Mumbai: Leading analysts on Friday welcomed the new telecom policy, saying it is forward looking as it will not only help consumers but will also aid the troubled operators in the long-term.

"The policy is clearly forward looking for aspects such as increasing broadband usage, increasing rural tele-density, promoting domestic manufacturing," KPMG India telecom practises head Romal Shetty said.

But for the policy to be effective and growth-conducive, it will need to detail out the aspects such as spectrum management, exit policy, excess 2G spectrum, Shetty said.

"If these issues are clarified and implemented... the telecom market can still continue as a sunrise sector." PwC India executive director Sandeep Chaufla said the policy, announced on Thursday, is "forward looking".

"The plan to provide facilities like full mobile number portability and free roaming are going to give a tremendous boost to the comfort of the public at large and will automatically create a very healthy competition at a competitive price from all the stakeholders in the sector," Chaufla said.

He added that the policy promotes state-of-the-art technologies like cloud computing, next generation network IPV6 and also the convergence of network services and devices.

National Telecom Policy-2012 aims to do away with roaming charges, introduces a national mobile permit that will enable operators offer all communication services under one licence, allow operators to share and trade spectrum and facilitate consolidation in the sector that has over a dozen players now.

Announcing the new policy, Union Minister Kapil Sibal said the Cabinet has made five changes to the new rules he had unveiled last October.

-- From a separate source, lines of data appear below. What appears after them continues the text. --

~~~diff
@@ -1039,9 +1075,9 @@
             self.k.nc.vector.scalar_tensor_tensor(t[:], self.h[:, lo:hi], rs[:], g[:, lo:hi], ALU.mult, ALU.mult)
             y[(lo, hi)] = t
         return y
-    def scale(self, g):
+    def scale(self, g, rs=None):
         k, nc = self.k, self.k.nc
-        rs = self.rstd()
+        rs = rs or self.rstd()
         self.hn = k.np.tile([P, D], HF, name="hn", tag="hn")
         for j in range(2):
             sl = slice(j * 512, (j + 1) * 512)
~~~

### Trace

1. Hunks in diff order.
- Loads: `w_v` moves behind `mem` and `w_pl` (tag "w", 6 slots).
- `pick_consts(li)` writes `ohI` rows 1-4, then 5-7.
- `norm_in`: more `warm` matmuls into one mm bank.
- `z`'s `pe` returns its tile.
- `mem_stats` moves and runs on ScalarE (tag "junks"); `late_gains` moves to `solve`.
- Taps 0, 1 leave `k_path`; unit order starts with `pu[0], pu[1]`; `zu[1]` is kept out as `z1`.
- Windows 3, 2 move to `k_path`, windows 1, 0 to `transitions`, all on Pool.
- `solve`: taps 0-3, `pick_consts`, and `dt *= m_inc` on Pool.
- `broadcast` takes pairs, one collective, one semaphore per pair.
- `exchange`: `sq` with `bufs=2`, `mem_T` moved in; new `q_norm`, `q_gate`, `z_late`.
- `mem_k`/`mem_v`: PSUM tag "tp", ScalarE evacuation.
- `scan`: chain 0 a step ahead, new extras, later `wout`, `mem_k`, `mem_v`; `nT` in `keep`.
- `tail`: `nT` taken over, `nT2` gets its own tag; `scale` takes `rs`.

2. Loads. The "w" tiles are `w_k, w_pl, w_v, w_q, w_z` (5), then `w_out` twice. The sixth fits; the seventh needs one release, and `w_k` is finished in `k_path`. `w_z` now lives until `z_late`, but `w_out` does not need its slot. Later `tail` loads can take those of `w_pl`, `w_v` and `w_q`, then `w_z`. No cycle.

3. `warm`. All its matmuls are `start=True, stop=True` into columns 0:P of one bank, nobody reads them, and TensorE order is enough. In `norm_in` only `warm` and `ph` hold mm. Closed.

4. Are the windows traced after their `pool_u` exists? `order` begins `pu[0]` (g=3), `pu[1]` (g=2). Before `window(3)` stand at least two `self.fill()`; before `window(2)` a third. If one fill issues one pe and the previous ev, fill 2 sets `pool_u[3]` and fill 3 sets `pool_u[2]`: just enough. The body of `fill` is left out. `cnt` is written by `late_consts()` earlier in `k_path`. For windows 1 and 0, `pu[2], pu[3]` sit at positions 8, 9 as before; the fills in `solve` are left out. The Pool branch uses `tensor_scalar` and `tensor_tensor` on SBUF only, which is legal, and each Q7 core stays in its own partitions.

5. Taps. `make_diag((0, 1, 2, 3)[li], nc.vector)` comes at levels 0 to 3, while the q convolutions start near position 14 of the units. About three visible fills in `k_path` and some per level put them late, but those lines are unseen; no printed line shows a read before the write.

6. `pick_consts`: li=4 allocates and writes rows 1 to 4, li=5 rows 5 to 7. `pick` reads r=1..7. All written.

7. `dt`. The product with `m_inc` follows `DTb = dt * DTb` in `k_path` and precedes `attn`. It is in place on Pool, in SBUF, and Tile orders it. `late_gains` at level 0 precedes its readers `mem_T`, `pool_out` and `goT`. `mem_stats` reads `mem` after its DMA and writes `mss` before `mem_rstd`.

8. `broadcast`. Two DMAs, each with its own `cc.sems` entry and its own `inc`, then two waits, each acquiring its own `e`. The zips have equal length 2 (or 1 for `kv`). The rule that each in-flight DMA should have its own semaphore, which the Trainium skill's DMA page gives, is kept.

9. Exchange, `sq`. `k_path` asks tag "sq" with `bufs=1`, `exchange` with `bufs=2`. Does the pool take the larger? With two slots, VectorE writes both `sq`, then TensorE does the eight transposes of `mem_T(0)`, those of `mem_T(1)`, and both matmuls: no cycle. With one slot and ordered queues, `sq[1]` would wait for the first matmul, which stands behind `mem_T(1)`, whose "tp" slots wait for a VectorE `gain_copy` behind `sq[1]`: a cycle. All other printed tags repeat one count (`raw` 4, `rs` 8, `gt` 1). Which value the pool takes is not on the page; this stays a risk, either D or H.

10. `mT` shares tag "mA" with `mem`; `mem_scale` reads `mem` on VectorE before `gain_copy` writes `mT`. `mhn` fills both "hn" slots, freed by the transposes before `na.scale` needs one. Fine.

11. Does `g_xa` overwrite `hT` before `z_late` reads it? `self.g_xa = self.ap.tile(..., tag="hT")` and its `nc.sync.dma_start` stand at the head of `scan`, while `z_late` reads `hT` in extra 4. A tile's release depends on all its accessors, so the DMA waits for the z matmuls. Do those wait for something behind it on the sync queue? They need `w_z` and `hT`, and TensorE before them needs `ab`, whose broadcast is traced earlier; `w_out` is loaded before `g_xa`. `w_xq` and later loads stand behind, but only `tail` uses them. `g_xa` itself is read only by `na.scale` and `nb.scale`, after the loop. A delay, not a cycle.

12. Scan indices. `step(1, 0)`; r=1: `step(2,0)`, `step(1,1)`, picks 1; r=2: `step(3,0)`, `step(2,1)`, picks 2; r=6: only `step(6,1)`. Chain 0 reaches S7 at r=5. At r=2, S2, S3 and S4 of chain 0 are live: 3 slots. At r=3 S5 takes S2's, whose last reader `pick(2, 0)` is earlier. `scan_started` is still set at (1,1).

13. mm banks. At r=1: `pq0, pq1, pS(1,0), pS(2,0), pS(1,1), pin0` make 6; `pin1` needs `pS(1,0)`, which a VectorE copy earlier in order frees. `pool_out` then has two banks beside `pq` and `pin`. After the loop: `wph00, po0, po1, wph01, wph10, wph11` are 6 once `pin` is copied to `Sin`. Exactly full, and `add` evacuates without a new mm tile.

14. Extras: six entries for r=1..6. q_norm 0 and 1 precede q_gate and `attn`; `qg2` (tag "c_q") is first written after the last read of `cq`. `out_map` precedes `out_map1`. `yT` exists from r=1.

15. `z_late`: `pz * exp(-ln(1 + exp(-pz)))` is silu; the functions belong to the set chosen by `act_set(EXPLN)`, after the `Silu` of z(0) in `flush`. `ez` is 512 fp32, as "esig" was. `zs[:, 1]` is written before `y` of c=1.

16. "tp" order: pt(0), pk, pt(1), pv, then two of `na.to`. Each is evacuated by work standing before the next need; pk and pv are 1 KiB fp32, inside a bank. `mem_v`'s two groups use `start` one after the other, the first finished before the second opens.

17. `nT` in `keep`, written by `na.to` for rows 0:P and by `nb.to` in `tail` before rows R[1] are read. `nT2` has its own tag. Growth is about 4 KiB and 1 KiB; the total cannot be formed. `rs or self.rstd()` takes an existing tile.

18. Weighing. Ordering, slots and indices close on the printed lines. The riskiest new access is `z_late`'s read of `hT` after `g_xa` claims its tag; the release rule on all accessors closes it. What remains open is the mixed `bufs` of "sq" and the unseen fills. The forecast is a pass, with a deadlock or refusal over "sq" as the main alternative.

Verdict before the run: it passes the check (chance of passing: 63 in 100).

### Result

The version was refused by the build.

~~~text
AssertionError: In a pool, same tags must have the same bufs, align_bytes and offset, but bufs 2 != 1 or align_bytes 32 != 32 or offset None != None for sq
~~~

The key change is that under the new policy, spectrum will be refarmed, a move that has been bitterly opposed by incumbent GSM operators.

However, the new policy does not speak about conditions of refarming, issues on spectrum pricing, participation by operators in the auction, etc.

Significantly, the new policy has omitted a controversial clause in the draft version which said revenue generation will continue to be a secondary objective of the government, and instead states that affordability and availability of effective communication will be core objectives of the policy, which will replace the over-a-decade-old NTP-99.

"Doing away with the roaming charges will enormously help the subscribers as they don't have to pay higher charges, apart from offering them the flexibility to have the same number anywhere in the country and will have more focused retention schemes from operators," Shetty of KPMG said.

For the operators this will have a negative impact on revenues and may have higher churn, but on the positive side the volume of minutes should go up significantly, Shetty said.